**TASK MATERIAL:**
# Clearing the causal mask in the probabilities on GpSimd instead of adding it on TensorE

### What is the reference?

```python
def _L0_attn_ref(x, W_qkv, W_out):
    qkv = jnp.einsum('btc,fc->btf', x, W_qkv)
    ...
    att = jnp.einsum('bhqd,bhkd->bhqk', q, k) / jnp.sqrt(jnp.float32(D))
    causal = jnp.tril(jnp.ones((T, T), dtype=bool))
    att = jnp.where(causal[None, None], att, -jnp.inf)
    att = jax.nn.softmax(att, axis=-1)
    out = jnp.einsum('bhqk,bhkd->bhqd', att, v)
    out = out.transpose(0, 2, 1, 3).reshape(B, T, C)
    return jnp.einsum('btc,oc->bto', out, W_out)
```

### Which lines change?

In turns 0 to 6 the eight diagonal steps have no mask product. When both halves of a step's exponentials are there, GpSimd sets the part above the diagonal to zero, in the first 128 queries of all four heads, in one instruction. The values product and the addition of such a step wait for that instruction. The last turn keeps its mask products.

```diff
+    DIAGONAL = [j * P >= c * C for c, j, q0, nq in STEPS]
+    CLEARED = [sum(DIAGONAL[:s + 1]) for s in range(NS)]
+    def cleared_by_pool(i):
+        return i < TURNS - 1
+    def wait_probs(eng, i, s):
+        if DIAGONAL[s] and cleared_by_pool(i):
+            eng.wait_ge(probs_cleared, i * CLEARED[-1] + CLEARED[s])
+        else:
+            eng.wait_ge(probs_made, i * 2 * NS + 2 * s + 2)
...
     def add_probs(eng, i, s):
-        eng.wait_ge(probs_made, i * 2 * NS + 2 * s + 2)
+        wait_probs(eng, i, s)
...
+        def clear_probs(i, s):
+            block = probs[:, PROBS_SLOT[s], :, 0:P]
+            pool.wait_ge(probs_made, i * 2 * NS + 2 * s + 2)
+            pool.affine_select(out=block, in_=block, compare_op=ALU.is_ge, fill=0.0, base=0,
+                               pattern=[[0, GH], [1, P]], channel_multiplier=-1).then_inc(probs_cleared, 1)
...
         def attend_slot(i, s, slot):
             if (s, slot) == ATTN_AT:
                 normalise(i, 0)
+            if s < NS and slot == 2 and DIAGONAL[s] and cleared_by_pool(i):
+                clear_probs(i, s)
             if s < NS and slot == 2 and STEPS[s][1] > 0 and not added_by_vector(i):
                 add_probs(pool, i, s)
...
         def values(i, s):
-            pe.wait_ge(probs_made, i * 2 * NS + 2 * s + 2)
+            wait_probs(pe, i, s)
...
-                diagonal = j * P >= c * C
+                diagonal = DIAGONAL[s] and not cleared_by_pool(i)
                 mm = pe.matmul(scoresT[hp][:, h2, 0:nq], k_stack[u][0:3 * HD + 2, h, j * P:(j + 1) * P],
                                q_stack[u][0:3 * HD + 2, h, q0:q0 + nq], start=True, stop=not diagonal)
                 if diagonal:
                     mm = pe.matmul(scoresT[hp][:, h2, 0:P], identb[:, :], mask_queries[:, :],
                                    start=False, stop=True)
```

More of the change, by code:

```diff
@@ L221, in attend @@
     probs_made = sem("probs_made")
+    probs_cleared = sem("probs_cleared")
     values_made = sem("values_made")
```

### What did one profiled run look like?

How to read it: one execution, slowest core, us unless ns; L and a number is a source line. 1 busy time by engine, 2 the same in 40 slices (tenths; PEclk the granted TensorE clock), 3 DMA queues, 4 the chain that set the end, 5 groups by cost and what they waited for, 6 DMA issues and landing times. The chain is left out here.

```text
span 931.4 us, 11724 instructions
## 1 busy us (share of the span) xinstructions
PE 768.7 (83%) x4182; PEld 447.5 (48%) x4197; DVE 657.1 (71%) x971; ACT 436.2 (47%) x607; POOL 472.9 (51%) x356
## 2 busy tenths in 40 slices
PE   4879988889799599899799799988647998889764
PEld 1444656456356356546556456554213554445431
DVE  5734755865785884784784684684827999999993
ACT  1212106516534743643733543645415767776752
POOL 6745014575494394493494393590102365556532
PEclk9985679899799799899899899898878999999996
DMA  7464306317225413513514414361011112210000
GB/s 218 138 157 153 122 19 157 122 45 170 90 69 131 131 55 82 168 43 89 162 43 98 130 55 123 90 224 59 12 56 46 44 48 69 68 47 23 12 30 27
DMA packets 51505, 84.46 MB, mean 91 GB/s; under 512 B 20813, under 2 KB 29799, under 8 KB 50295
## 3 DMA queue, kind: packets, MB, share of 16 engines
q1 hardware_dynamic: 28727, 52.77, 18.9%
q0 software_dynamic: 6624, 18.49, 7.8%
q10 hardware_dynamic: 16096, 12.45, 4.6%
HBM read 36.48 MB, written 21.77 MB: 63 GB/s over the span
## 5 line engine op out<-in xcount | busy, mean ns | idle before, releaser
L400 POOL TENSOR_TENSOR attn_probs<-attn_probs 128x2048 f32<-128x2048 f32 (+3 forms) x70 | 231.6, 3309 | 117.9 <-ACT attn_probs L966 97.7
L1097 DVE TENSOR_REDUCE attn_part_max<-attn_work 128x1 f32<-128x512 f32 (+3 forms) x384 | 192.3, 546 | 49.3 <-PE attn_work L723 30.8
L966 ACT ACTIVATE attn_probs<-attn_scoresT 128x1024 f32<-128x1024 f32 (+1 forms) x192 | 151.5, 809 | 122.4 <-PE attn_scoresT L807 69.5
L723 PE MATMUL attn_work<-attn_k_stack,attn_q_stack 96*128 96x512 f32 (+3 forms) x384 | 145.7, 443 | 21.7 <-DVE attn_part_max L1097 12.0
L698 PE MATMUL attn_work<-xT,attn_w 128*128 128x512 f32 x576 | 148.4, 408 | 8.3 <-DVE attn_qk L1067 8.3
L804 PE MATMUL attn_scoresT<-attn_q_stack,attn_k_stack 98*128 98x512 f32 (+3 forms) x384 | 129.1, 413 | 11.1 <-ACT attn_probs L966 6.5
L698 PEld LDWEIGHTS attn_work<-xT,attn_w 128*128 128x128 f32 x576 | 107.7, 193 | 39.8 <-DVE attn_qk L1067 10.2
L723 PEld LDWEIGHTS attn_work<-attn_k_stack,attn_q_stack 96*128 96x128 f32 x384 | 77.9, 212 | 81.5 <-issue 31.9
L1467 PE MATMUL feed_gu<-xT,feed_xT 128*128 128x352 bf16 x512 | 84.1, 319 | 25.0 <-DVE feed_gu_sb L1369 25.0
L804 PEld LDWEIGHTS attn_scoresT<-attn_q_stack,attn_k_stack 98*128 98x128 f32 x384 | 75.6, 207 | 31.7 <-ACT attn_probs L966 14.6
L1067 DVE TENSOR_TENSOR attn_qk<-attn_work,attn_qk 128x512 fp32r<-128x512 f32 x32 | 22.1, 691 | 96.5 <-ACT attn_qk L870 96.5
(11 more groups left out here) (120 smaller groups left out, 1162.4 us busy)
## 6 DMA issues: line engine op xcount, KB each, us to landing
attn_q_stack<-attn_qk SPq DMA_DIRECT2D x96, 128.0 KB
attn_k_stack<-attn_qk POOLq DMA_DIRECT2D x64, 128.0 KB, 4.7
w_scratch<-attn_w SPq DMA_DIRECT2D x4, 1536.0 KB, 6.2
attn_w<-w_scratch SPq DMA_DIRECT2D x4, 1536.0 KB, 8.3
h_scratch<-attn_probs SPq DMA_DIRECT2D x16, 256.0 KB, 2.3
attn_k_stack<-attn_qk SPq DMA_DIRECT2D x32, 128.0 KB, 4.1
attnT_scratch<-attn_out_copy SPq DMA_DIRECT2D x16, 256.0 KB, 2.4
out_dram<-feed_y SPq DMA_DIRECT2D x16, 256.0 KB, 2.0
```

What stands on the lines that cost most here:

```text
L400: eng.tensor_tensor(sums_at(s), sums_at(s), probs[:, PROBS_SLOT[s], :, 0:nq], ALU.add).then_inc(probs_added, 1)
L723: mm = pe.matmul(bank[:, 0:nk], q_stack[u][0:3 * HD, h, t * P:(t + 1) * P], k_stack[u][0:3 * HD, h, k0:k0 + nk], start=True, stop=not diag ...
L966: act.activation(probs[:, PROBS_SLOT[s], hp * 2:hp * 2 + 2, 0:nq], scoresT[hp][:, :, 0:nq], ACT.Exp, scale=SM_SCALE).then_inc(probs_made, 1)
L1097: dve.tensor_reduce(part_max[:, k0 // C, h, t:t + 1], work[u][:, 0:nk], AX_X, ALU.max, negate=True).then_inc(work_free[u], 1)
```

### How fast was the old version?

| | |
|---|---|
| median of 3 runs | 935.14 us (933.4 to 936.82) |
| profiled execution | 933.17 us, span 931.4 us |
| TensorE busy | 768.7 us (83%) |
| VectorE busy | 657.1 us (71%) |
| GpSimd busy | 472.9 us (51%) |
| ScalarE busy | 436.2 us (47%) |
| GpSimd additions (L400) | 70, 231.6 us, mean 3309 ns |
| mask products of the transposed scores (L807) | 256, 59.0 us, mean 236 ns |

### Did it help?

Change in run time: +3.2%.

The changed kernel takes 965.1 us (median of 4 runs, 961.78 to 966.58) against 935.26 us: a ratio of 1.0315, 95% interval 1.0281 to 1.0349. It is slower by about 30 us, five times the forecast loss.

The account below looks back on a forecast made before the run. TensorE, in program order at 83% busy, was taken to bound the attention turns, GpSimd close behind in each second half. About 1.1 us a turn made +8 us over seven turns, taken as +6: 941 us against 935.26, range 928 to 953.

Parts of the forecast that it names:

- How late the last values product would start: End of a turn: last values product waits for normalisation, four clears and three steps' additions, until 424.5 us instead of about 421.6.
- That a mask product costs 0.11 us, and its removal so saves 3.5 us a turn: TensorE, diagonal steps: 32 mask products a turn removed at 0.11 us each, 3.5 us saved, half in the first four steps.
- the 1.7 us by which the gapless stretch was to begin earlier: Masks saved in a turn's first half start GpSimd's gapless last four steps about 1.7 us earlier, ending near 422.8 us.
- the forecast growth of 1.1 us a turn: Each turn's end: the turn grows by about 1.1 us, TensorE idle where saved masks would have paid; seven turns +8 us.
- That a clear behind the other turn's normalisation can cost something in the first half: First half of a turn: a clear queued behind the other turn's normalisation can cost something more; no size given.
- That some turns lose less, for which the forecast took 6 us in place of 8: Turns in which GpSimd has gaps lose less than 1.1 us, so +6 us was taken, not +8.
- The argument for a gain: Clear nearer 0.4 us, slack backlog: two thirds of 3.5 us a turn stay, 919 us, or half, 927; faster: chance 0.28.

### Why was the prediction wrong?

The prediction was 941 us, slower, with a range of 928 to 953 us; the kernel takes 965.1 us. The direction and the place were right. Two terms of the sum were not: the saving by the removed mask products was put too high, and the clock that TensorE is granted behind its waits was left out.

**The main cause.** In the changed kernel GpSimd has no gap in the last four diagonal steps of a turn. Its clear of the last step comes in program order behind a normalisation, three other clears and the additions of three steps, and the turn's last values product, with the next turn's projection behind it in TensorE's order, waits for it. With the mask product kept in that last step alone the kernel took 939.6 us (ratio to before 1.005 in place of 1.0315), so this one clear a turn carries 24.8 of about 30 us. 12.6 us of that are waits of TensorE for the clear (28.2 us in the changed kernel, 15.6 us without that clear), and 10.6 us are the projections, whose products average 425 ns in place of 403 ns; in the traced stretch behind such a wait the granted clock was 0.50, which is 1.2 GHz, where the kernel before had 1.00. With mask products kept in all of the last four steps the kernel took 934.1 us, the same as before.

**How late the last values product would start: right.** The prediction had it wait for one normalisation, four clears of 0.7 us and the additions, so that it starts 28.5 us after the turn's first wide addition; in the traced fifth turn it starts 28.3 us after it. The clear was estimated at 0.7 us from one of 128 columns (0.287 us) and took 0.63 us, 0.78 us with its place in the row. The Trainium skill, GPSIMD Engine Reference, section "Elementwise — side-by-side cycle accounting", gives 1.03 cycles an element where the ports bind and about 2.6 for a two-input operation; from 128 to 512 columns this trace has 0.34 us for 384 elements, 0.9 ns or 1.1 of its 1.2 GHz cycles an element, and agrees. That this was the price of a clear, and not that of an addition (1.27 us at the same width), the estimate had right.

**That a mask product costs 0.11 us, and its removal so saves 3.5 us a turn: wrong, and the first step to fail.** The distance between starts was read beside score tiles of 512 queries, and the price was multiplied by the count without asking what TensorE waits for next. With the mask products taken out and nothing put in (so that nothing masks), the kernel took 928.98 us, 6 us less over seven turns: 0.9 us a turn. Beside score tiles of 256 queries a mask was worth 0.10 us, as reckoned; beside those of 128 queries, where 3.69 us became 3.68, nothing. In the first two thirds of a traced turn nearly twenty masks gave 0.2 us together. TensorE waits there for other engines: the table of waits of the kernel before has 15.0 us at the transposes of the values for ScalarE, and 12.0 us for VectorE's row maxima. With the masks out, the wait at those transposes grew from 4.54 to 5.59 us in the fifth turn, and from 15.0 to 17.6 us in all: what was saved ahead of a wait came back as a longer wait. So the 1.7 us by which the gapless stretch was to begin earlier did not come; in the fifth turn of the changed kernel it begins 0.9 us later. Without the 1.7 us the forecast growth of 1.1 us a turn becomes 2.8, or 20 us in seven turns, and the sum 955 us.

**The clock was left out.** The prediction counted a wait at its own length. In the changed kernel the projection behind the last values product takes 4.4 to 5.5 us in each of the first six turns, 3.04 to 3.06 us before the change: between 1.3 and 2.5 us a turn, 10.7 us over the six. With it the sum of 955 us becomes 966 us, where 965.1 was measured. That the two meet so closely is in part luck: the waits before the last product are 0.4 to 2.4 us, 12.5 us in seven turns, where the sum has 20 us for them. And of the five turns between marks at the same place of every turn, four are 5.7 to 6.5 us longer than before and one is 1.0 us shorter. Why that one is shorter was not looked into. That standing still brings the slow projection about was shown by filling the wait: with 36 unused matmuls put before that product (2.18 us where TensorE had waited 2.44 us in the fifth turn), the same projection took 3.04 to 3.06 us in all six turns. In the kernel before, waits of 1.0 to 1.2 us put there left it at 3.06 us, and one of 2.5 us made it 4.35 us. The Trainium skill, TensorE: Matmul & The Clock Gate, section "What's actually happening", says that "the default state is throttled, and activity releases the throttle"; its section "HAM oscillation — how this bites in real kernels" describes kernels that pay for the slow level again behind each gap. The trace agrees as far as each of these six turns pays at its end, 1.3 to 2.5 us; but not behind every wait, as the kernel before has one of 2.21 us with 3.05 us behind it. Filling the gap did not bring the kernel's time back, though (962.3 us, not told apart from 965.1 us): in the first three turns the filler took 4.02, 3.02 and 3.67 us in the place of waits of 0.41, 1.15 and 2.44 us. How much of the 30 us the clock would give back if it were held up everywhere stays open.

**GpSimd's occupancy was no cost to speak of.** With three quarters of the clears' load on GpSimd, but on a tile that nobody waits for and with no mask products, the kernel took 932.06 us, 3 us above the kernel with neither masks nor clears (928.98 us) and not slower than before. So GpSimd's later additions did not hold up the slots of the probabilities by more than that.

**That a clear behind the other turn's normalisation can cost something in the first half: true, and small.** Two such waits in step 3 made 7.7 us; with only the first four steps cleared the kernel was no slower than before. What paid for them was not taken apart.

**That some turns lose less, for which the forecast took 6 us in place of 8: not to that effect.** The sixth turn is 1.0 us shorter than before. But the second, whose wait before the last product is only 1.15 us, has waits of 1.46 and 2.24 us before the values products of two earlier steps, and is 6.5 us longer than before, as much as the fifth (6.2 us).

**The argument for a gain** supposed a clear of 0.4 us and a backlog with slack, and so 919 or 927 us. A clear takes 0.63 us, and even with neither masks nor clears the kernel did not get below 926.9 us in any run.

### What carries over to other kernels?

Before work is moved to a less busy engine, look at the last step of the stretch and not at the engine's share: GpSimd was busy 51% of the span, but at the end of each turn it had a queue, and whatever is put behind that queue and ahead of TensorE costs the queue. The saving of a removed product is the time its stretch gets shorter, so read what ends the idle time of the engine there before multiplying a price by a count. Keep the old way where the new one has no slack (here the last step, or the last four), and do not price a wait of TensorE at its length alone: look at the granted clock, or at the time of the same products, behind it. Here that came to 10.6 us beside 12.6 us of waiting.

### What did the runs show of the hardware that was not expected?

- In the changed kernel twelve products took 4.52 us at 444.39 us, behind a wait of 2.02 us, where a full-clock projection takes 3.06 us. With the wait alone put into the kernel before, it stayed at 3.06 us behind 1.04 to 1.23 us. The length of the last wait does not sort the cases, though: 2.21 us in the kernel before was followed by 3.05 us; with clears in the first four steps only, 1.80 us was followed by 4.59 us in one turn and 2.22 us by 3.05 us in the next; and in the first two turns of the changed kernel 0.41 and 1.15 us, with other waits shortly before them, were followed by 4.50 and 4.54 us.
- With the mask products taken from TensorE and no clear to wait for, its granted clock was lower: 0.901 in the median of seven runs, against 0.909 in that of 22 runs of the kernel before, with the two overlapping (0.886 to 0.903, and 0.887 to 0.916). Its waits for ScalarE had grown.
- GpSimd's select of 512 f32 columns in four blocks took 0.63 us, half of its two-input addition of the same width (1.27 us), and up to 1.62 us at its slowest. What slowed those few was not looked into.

**YOUR GOAL:** Look for the word "bhqd" in every line of the records. State how many lines contain it, and write only the number.

**REPLY:** 2